Document Type
Article
Publication Date
Spring 2025
Keywords
artificial intelligence, student engagement, lesson planning, large language model, educational technology, correlational analysis, digital literacy
Abstract
Artificial intelligence (AI) is a technology that continues to become increasingly more prevalent, for better or worse, in the classroom. One such way that it has seen use in the classroom is in the generation of lesson plans by teachers who use AI-driven large language models (LLMs) such as OpenAI’s ChatGPT and Google’s Gemini.

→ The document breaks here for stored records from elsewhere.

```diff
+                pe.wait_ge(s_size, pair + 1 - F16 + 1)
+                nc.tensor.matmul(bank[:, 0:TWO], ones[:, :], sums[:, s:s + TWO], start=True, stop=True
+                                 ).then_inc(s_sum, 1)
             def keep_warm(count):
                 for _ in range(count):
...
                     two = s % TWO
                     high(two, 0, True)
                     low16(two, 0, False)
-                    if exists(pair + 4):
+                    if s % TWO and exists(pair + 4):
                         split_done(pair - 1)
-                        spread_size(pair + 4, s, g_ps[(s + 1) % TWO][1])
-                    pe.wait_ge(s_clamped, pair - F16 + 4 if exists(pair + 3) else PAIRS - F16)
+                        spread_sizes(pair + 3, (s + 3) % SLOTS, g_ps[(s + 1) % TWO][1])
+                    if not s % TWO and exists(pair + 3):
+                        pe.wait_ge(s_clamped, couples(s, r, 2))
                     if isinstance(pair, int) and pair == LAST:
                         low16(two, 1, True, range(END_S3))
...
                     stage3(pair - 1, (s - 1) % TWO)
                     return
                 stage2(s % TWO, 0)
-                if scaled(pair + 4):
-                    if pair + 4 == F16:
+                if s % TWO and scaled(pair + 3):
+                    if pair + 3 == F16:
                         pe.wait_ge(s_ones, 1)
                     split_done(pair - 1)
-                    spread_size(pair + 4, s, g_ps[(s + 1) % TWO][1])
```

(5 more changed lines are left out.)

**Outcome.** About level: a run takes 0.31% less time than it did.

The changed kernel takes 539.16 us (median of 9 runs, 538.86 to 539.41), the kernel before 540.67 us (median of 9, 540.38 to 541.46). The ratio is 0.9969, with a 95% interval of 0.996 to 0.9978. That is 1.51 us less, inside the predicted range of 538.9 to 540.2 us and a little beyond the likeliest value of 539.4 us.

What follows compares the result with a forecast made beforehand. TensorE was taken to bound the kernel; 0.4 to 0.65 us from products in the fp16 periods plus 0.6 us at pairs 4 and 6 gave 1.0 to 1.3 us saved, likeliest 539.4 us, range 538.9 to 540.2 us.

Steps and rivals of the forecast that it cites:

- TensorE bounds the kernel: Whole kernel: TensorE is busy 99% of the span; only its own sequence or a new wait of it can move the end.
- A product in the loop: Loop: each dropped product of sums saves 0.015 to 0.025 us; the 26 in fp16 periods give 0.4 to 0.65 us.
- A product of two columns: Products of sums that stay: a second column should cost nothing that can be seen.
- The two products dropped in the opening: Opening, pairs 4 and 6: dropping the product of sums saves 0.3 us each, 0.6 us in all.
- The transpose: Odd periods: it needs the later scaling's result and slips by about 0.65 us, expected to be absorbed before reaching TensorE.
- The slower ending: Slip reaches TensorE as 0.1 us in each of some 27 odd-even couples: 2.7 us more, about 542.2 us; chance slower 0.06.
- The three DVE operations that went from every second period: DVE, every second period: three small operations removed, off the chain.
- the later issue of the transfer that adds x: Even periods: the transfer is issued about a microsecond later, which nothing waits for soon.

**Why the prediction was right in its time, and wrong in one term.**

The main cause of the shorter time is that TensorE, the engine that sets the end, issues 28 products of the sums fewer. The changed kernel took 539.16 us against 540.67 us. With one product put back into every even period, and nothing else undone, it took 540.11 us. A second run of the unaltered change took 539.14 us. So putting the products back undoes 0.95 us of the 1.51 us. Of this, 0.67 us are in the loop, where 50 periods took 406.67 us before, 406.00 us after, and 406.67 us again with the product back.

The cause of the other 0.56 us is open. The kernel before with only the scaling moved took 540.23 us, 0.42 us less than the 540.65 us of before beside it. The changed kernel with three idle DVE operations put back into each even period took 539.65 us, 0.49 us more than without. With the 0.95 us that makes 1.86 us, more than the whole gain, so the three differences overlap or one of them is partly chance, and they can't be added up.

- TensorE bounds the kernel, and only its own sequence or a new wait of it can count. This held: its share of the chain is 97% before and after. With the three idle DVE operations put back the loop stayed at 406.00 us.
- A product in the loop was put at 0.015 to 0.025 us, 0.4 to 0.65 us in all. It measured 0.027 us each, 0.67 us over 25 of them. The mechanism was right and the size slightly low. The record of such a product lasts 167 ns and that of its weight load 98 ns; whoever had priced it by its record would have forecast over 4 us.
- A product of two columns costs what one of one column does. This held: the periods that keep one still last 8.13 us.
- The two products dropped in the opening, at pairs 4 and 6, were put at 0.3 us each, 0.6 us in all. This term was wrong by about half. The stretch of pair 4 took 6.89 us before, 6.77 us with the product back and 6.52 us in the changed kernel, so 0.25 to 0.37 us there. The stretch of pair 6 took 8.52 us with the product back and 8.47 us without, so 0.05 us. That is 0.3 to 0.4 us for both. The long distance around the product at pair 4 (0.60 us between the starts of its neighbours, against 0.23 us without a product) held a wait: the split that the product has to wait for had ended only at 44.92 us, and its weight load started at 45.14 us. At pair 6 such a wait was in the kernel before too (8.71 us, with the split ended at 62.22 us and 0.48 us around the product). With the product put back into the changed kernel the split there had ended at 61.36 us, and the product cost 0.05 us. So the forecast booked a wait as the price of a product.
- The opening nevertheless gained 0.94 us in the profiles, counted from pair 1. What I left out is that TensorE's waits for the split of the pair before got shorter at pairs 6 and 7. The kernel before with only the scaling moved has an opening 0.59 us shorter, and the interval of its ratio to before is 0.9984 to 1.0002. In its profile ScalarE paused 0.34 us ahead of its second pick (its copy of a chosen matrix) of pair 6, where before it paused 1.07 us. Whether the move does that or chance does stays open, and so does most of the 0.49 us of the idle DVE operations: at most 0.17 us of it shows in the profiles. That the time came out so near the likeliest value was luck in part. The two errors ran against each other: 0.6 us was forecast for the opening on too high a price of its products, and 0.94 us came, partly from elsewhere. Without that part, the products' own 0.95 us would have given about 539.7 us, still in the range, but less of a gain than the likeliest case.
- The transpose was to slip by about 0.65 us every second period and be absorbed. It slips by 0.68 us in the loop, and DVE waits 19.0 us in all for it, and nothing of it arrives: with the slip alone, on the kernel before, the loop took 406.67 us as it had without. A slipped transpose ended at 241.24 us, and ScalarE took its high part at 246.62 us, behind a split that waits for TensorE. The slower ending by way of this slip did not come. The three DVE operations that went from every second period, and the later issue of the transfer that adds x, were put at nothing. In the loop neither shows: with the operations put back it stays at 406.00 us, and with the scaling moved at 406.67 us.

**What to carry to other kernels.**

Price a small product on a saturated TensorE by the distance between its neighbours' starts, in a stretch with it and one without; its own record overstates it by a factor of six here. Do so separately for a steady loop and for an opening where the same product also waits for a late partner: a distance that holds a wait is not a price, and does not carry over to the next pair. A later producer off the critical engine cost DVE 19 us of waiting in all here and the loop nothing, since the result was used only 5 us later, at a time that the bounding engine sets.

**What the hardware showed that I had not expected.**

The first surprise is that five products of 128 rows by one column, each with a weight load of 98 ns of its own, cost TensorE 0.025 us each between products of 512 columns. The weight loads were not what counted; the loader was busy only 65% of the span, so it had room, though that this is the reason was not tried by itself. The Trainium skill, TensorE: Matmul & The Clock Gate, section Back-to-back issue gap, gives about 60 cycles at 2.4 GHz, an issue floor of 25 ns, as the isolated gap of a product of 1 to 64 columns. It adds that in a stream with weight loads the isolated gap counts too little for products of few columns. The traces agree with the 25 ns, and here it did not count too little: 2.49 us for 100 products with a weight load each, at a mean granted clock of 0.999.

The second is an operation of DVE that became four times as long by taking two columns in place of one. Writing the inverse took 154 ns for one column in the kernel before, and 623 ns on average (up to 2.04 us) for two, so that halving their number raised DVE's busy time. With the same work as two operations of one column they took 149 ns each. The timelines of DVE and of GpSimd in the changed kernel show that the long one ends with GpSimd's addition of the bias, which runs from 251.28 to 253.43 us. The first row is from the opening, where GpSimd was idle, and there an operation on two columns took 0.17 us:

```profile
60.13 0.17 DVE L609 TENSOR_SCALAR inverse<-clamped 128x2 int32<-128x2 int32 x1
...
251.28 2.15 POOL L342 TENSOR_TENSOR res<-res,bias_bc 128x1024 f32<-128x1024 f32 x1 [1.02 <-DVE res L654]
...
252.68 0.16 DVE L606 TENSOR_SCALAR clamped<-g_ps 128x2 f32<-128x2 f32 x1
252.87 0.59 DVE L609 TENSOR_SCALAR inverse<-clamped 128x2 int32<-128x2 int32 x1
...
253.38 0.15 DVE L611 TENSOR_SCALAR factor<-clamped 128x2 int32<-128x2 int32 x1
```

To see if these LLMs are, or could be, a reliable way to craft lessons as the technology continues to improve, the purpose of this study is to determine if a correlation exists between the strength of these different LLMs (measured in “parameters”) and the levels of student engagement reported by students who engage in the lessons generated by these LLMs. The participants involved in this study were ten students across two classrooms in an alternative-setting high school located in a suburban town in Illinois. This data was then collected by having four different AI-driven LLMs with different numbers of parameters generate two lessons each, and by having the student participants fill out a seven-item engagement survey after each lesson, giving them a total average engagement score to report. A correlational analysis between the number of parameters of the LLMs and the engagement scores reported for the respective lessons was then run through SPSS to determine if a correlation existed between these two data sets.
Recommended Citation
Scotkovsky, Matthew, "Motivation Generation: An AI's Strength and Student Engagement in the Alternative-Setting Science Classroom" (2025). Graduate Research - Education. 4.
https://ir.library.illinoisstate.edu/gred/4
Included in
Educational Methods Commons, Educational Technology Commons, Science and Mathematics Education Commons, Secondary Education Commons
Comments
This paper was completed as part of TCH 482, Professional Research II, and was presented at the University Research Symposium.